The Australian dollar continued to rally and logged a fresh 26-month peak against the U.S. buck, at 0.7947. The currency has now risen in eight out of the last nine sessions, making a convincing break of the 0.7700 level on route. An unexpected peppering of hawkishness in the RBA minutes from the early-July policy meeting, released yesterday, which followed solid GDP and trade data out of China, have been underpinning the antipodean currency. Elsewhere, the dollar and the other main currencies have posted narrow ranges. The greenback to a whack on news that the U.S. health care reform bill flopped in the Senate, which rightly or wrongly raised fears about prospects for tax reform and other pro-growth parts of Trump’s agenda, but managed to pick up some in Asian trade. Markets had already been bearish of the dollar into the news from the Senate, tracking diminished Fed rate hike prospects following weak inflation and other data in recent sessions. EURUSD logged a 14-month low at 1.1583, since settling in the lower 1.15s. USDJPY left a three-week low at 111.68 before recouping back above 112.00.

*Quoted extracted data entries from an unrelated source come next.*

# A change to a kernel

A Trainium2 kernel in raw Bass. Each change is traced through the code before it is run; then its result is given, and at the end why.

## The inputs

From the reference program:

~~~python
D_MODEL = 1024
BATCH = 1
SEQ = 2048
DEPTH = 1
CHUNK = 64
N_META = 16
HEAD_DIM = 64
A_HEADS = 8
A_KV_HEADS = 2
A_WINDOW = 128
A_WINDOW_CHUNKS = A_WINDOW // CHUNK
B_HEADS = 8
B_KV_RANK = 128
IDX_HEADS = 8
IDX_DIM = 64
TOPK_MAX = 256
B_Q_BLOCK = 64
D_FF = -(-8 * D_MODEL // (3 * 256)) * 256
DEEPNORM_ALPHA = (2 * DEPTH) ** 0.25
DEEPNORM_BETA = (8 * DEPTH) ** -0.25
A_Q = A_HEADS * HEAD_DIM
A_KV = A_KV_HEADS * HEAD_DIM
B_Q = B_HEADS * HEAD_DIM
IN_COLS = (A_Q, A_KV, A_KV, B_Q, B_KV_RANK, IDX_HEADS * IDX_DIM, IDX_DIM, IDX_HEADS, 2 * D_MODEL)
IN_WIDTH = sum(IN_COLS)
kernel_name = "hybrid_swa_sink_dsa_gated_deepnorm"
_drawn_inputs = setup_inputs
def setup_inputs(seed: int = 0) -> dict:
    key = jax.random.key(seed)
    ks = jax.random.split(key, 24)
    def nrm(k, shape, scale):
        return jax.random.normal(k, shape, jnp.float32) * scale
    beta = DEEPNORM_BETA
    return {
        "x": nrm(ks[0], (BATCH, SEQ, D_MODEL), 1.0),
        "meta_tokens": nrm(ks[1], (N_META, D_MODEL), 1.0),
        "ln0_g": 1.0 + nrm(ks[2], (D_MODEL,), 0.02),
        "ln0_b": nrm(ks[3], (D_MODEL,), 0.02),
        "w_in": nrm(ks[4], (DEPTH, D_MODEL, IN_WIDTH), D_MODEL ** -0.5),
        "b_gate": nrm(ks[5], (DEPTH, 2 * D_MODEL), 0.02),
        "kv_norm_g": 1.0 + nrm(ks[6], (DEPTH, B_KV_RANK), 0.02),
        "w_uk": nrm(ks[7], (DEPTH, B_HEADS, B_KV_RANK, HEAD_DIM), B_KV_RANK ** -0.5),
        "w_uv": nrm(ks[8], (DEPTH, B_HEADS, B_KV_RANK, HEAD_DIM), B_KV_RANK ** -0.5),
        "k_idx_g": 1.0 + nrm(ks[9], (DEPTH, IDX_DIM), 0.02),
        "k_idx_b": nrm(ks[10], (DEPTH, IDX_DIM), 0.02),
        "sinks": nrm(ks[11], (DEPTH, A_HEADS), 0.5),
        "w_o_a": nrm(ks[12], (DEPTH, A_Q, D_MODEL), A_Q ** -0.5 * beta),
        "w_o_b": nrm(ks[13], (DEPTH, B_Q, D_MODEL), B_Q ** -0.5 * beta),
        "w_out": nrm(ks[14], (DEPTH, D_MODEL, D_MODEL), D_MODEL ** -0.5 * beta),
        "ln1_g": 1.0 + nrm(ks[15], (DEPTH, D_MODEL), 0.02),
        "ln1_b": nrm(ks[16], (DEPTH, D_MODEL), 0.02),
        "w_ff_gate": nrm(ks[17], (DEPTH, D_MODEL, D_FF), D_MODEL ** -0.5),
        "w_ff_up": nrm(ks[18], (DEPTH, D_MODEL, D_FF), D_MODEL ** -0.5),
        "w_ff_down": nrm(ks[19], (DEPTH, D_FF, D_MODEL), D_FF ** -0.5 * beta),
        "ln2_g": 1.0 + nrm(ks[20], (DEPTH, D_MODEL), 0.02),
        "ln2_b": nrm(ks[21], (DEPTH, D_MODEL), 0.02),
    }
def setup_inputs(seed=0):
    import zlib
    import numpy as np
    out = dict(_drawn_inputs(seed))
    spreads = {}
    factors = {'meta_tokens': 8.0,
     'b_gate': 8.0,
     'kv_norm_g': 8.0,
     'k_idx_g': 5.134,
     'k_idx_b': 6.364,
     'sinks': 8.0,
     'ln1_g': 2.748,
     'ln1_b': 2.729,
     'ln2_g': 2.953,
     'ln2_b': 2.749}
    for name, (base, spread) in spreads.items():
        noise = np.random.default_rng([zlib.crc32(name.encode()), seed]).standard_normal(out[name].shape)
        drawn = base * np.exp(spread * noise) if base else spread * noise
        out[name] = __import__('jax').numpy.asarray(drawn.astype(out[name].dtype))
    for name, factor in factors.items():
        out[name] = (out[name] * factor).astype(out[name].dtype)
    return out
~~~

The very strong reversal on July 12 for USDJPY along with the long legged Bearish candles and the yesterday’s confirmation of 50 DMA moving Below 200 DMA in the Daily Chart, suggested further weakness. These were sufficient to prompt a Short position earlier today at 112.07. In the 4-hour Chart, the parabolic SAR and MACD remain negative since July 11. Meanwhile USDJPY keeps moving on the lower Bollinger Bands area, below a Trendline set since reversal day, which may also be proven as a sufficient resistance line.
Target 1 is around 200-period SMA, which is at 111.70 and target 2 is at the 50.0 Fibonacci level, i.e. 111.30. Target 1 is an Intra-day targets (4-hour Chart), while Target 2 is a Daily one. Support has been set at 112.50.